Give back, word for word, the lines in the listing below from the one holding "1. Hunks in order." down to the one holding "4. Bank count", both ends included.
________________________
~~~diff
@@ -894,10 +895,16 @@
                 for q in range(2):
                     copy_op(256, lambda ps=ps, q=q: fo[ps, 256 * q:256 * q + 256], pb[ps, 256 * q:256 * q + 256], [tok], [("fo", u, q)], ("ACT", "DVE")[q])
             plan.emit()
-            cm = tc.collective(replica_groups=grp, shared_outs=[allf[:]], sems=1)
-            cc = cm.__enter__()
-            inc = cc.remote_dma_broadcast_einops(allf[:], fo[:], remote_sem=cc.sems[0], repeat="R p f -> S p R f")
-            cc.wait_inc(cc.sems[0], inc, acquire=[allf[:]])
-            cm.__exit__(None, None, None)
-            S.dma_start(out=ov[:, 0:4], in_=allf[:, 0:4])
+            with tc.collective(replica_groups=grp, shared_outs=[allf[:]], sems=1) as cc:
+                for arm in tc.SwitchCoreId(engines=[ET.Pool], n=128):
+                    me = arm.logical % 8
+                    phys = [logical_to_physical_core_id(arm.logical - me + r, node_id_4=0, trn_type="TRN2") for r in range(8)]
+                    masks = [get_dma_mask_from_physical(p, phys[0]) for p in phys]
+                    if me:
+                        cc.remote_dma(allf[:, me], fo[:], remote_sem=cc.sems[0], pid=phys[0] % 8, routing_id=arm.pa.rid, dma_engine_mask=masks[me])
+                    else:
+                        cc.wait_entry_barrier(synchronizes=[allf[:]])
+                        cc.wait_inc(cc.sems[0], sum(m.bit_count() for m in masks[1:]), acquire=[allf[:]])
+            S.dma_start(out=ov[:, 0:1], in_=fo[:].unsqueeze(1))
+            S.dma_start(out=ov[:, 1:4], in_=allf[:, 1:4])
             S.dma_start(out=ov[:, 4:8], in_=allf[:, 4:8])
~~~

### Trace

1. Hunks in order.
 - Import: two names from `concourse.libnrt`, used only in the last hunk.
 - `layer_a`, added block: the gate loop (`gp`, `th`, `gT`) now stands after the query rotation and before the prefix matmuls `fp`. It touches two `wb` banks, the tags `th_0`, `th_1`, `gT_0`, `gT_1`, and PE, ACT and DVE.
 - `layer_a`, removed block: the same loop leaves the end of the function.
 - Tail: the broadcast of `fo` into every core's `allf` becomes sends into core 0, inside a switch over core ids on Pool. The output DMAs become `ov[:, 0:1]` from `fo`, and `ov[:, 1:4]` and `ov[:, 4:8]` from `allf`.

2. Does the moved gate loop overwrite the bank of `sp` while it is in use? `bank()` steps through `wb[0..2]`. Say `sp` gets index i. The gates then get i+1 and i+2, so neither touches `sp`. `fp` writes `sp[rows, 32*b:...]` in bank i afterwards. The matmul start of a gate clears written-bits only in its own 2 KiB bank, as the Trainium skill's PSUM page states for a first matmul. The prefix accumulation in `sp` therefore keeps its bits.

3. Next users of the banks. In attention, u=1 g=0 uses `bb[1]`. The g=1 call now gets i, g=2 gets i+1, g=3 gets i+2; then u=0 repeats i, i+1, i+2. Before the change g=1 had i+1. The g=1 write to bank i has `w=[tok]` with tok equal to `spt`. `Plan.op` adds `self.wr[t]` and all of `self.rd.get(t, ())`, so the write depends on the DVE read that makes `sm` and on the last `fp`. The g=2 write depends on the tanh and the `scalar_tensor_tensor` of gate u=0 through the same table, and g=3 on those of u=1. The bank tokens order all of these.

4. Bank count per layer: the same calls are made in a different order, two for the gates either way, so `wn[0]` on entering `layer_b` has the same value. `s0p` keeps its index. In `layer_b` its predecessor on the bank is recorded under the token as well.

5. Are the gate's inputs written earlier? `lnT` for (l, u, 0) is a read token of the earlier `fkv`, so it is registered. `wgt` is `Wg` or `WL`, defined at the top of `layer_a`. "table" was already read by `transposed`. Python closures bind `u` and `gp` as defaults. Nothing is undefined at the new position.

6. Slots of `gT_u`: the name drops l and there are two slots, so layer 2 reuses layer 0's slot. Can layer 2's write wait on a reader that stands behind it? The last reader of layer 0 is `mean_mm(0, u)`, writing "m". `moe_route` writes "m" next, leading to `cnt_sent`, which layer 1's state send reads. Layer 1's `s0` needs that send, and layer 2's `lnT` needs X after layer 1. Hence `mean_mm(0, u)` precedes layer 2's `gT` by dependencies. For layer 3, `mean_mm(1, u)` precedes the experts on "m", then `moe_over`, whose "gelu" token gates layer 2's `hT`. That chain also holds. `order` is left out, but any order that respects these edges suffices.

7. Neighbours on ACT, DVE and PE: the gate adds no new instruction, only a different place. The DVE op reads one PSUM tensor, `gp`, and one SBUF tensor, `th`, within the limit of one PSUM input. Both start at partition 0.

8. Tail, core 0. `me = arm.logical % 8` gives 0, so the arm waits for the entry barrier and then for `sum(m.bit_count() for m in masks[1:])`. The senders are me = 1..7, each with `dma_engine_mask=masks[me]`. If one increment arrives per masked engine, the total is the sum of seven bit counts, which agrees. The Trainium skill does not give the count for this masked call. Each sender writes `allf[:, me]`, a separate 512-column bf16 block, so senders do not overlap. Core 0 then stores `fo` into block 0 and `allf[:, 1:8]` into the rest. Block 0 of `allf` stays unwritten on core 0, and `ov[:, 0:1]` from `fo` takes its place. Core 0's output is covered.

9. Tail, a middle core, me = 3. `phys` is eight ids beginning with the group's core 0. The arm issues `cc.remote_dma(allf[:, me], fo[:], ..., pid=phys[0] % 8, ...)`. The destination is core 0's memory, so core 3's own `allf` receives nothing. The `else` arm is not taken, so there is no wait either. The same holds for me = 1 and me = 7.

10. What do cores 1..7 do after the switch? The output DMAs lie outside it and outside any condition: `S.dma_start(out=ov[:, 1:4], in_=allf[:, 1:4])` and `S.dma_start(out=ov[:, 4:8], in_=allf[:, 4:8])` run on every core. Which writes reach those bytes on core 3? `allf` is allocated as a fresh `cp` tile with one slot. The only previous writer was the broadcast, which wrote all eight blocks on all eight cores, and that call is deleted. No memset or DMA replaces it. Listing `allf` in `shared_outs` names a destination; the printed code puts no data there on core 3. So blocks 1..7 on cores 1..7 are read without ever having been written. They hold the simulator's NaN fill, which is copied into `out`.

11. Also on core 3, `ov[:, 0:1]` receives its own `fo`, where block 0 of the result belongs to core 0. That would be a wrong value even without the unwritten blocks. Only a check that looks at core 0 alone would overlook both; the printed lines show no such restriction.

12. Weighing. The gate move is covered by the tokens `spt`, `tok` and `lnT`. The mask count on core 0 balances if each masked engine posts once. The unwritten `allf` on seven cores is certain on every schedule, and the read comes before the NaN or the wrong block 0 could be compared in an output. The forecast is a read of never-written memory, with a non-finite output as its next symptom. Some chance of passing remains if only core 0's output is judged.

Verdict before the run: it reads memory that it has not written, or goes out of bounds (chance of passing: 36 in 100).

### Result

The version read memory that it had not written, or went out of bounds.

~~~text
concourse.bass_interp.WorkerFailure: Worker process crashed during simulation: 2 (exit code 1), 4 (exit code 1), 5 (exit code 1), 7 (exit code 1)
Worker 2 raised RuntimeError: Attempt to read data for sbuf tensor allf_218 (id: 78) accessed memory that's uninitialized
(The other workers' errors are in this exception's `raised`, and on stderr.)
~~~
________________________
Final answer →
1. Hunks in order.
 - Import: two names from `concourse.libnrt`, used only in the last hunk.
 - `layer_a`, added block: the gate loop (`gp`, `th`, `gT`) now stands after the query rotation and before the prefix matmuls `fp`. It touches two `wb` banks, the tags `th_0`, `th_1`, `gT_0`, `gT_1`, and PE, ACT and DVE.
 - `layer_a`, removed block: the same loop leaves the end of the function.
 - Tail: the broadcast of `fo` into every core's `allf` becomes sends into core 0, inside a switch over core ids on Pool. The output DMAs become `ov[:, 0:1]` from `fo`, and `ov[:, 1:4]` and `ov[:, 4:8]` from `allf`.

2. Does the moved gate loop overwrite the bank of `sp` while it is in use? `bank()` steps through `wb[0..2]`. Say `sp` gets index i. The gates then get i+1 and i+2, so neither touches `sp`. `fp` writes `sp[rows, 32*b:...]` in bank i afterwards. The matmul start of a gate clears written-bits only in its own 2 KiB bank, as the Trainium skill's PSUM page states for a first matmul. The prefix accumulation in `sp` therefore keeps its bits.

3. Next users of the banks. In attention, u=1 g=0 uses `bb[1]`. The g=1 call now gets i, g=2 gets i+1, g=3 gets i+2; then u=0 repeats i, i+1, i+2. Before the change g=1 had i+1. The g=1 write to bank i has `w=[tok]` with tok equal to `spt`. `Plan.op` adds `self.wr[t]` and all of `self.rd.get(t, ())`, so the write depends on the DVE read that makes `sm` and on the last `fp`. The g=2 write depends on the tanh and the `scalar_tensor_tensor` of gate u=0 through the same table, and g=3 on those of u=1. The bank tokens order all of these.

4. Bank count per layer: the same calls are made in a different order, two for the gates either way, so `wn[0]` on entering `layer_b` has the same value. `s0p` keeps its index. In `layer_b` its predecessor on the bank is recorded under the token as well.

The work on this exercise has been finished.